Questions and Exercises
Look online for lists of young entrepreneurs. How many of these firms are tech firms or heavily rely on technology? Are there any sectors more heavily represented than tech?
Have you ever thought of starting your own tech-enabled business? Brainstorm with some friends. What kinds of ideas do you think might make a good business?
How have the costs of entrepreneurship changed over the past decade? What forces are behind these changes? What does this mean for the future of entrepreneurship?
Many universities and regions have competitions for entrepreneurs (e.g., business plan competitions, elevator pitch competitions). Does your school have such a program? What are the criteria for participation? If your school doesn’t have one, consider forming such a program.

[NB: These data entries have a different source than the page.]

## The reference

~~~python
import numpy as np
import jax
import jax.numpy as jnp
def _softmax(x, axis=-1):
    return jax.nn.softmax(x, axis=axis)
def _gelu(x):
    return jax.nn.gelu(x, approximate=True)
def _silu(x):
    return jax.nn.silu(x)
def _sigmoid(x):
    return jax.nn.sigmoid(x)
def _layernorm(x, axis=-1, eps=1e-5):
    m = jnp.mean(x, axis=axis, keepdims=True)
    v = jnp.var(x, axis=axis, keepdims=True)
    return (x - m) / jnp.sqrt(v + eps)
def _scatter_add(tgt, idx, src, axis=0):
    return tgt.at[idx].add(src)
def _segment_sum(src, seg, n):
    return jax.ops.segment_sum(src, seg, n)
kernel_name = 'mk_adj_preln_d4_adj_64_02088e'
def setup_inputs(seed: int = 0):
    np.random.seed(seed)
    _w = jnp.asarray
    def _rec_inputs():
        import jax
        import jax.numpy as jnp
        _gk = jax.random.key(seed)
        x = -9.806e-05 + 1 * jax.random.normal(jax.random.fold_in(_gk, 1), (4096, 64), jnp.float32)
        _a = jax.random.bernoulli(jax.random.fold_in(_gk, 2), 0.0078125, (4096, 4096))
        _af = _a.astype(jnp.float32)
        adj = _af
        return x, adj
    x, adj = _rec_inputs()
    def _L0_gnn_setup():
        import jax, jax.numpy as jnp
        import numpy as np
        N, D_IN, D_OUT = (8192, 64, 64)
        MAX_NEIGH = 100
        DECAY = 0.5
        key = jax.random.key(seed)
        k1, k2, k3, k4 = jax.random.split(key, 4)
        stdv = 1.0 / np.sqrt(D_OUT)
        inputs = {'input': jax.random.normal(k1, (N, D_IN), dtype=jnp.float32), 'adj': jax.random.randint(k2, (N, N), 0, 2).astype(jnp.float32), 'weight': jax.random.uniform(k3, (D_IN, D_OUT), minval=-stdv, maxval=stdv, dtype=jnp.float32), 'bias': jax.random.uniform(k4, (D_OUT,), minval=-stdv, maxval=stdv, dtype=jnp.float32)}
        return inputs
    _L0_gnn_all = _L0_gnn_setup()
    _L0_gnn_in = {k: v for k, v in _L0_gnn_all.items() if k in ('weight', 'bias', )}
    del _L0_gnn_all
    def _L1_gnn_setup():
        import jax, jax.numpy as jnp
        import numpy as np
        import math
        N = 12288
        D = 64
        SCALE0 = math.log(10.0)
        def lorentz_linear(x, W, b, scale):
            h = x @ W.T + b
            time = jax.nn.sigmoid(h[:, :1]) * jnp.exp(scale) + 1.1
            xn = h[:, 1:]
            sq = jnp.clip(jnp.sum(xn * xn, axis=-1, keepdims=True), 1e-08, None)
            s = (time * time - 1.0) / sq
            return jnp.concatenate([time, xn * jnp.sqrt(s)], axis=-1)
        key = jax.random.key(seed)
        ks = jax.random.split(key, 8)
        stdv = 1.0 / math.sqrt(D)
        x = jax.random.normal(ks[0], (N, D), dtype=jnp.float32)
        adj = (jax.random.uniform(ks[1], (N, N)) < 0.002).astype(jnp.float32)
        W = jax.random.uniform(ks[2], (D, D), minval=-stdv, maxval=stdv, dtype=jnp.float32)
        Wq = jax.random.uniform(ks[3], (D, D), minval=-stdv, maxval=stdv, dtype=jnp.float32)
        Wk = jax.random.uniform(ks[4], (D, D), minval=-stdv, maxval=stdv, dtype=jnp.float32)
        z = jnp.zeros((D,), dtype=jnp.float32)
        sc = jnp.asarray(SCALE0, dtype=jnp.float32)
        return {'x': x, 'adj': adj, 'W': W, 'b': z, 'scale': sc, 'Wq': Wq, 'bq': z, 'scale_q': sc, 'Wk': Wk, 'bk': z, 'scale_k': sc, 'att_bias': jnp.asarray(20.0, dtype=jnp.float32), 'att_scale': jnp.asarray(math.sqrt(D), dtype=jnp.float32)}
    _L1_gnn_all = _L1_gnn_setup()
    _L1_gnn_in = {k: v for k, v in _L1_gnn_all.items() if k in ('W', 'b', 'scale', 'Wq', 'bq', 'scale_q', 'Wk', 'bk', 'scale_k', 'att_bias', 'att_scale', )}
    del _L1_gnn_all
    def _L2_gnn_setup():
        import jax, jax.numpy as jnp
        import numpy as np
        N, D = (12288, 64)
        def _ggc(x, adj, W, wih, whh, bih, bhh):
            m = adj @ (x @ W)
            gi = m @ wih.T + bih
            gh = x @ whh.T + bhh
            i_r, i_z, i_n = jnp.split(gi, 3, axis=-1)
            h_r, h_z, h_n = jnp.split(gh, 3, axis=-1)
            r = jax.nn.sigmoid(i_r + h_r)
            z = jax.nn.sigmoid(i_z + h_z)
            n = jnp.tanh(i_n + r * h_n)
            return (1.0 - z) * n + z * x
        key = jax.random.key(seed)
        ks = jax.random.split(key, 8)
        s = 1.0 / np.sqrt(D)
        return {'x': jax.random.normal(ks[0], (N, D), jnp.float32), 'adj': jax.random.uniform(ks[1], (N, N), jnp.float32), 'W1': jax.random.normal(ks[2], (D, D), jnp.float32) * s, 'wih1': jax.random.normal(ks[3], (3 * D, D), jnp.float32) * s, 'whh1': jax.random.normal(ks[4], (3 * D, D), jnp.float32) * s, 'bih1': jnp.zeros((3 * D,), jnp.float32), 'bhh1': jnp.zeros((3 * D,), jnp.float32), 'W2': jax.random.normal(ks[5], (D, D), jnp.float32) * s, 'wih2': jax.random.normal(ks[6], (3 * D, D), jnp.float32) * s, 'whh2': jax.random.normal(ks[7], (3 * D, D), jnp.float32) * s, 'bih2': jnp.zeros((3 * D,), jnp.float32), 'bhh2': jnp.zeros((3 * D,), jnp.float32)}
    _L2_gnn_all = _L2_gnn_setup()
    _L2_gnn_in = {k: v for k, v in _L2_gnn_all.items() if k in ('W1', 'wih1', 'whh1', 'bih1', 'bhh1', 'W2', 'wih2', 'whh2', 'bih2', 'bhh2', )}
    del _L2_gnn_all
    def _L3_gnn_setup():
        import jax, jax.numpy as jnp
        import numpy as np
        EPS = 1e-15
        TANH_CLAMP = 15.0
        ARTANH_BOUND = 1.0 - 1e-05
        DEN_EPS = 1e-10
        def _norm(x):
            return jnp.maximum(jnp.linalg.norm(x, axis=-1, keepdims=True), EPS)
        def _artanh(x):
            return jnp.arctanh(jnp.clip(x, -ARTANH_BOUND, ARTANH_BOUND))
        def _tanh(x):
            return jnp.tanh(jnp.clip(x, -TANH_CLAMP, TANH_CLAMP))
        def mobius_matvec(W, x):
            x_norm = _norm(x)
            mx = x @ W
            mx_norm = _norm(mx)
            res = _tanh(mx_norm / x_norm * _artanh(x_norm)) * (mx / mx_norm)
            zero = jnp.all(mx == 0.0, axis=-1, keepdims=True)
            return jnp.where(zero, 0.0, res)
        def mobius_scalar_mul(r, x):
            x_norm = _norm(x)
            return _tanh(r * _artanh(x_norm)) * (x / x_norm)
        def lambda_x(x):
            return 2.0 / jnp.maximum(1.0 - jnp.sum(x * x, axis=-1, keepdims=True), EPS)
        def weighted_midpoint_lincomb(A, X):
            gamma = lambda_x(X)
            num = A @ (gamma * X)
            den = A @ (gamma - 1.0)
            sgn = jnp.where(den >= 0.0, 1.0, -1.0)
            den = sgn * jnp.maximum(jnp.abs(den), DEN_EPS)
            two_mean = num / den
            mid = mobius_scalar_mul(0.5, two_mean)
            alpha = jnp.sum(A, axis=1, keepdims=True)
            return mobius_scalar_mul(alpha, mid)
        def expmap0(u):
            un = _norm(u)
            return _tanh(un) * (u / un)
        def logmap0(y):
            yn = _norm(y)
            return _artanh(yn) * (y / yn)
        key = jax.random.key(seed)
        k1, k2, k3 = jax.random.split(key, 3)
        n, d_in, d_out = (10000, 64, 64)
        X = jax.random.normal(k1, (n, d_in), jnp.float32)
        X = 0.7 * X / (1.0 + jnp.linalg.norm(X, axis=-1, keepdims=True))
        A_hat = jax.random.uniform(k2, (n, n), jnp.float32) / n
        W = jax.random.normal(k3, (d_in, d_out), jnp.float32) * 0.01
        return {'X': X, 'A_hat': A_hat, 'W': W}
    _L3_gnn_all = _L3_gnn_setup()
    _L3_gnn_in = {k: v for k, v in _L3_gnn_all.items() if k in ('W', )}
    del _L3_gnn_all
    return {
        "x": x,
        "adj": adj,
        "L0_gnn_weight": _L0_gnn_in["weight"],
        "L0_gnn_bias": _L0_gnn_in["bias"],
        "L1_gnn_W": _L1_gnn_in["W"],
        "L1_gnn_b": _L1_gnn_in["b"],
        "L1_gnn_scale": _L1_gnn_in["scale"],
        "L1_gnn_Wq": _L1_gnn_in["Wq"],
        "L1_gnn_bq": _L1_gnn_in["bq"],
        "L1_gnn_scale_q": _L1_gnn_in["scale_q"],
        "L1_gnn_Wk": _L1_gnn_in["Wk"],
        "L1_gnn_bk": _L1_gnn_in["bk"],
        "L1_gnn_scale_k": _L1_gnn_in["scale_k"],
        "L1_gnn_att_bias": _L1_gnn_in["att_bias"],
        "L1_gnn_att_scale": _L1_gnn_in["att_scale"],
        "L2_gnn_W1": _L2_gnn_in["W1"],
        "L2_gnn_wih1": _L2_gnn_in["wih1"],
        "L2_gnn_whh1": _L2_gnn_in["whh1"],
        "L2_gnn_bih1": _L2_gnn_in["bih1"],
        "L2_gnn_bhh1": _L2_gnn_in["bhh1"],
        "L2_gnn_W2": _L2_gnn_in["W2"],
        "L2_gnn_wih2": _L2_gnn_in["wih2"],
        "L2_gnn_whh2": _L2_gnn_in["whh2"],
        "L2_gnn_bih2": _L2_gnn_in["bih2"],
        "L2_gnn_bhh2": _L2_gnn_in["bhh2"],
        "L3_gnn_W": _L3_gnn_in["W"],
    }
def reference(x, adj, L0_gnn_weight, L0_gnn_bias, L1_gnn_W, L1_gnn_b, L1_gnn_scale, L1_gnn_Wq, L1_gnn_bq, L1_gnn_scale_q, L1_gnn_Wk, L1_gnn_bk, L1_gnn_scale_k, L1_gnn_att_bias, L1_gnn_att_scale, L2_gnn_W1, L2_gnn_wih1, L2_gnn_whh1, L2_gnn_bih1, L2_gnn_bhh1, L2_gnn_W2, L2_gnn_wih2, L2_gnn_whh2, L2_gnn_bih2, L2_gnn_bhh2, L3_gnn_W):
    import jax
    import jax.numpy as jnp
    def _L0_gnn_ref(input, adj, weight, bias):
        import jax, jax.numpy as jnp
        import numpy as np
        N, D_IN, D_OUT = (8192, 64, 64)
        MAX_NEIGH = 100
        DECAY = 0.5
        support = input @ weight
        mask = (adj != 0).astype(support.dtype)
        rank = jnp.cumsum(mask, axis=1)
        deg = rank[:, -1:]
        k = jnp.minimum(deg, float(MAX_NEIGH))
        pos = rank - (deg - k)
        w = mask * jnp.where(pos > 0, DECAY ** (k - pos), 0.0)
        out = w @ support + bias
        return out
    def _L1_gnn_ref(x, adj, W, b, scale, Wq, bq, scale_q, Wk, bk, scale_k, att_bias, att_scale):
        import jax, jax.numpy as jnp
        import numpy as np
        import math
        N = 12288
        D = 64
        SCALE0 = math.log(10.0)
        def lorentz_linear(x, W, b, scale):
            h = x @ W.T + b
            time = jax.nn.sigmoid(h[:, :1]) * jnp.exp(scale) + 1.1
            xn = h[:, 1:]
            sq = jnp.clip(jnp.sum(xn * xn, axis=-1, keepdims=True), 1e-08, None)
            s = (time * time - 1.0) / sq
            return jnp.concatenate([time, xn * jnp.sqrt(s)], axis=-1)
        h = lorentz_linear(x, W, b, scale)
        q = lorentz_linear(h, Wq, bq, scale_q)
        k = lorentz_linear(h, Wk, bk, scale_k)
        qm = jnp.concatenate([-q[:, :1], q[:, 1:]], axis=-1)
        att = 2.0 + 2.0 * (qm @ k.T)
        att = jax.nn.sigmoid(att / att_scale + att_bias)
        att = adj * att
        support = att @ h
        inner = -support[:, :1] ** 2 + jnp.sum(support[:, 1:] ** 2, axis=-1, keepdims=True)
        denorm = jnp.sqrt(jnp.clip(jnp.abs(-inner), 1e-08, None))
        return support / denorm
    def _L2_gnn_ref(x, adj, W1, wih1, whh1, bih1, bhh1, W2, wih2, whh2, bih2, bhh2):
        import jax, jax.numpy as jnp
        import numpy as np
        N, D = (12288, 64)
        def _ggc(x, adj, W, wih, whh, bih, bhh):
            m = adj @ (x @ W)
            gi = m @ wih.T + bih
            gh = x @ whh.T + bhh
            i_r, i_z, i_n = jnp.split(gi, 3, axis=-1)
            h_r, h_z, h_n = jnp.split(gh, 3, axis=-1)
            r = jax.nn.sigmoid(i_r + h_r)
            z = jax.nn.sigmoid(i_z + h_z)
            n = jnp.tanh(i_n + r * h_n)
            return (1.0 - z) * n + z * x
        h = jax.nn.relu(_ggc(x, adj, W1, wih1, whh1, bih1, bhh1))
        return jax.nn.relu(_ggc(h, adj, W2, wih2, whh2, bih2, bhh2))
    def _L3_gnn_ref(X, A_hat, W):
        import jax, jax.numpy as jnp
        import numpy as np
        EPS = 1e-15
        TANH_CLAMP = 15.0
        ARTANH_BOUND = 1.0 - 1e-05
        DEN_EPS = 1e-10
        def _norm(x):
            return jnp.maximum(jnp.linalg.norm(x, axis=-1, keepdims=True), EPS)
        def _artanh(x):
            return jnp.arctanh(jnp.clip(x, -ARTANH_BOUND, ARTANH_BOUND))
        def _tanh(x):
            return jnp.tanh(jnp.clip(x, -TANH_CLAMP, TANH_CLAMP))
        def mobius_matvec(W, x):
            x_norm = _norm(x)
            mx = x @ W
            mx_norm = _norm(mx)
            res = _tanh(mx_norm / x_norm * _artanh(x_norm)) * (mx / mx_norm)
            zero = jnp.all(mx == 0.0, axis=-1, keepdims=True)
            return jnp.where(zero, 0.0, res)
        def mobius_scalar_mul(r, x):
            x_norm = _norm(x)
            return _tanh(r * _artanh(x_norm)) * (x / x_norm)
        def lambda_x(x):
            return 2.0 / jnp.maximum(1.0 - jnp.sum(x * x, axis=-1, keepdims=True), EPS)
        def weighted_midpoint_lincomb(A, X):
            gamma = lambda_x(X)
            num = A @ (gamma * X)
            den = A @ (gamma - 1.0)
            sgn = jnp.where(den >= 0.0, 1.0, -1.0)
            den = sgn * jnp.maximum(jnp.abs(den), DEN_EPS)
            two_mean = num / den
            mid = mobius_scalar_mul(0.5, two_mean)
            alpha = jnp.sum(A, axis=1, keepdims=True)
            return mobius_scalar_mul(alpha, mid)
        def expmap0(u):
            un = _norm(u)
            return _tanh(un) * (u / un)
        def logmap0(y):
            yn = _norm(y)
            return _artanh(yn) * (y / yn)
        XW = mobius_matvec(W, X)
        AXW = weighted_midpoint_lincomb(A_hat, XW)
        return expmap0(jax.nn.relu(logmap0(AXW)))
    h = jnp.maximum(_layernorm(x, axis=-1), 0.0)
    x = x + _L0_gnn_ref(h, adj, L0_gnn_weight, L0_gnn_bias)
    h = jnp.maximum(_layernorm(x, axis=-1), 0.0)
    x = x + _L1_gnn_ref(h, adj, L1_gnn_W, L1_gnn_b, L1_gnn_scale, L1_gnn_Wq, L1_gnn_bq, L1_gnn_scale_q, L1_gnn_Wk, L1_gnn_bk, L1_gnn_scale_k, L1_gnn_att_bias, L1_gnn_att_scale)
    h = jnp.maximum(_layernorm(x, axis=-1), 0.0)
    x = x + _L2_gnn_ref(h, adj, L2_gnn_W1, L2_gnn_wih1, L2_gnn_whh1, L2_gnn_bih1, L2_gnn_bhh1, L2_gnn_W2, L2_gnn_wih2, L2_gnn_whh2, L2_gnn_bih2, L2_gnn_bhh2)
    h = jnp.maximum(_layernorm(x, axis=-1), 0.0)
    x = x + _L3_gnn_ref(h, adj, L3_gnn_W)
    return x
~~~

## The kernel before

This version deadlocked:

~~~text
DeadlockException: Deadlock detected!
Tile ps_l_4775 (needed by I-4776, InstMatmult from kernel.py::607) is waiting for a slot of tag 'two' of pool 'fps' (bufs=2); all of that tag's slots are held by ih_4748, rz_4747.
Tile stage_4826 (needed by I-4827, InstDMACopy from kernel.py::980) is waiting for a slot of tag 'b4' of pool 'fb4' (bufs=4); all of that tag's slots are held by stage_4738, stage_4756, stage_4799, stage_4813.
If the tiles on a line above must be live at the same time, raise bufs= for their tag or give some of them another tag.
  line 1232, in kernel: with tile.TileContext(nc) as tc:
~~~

Research business accelerator programs such as Y Combinator, Techstars, and Dreamit. Do you have a program like this in your area? What do entrepreneurs get from participating in these programs? What do they give up? Do you think these programs are worth it? Why or why not? Have you ever used a product or service from a firm that has participated in one of these programs?
Explore online for lists of resources for entrepreneurship. Use social media to share these resources with your class.
Why are we in the “golden age” of technology entrepreneurship? What factors are helping entrepreneurs more rapidly achieve their vision, and with a lower cost?
Have any alumni from your institution founded technology firms or risen to positions of prominence in tech-focused careers? If so, work with your professor to invite them to come speak to your class or to student groups on campus. Your career services, university advancement (alumni giving and fundraising), alumni association, and LinkedIn searches may be able to help uncover potential speakers.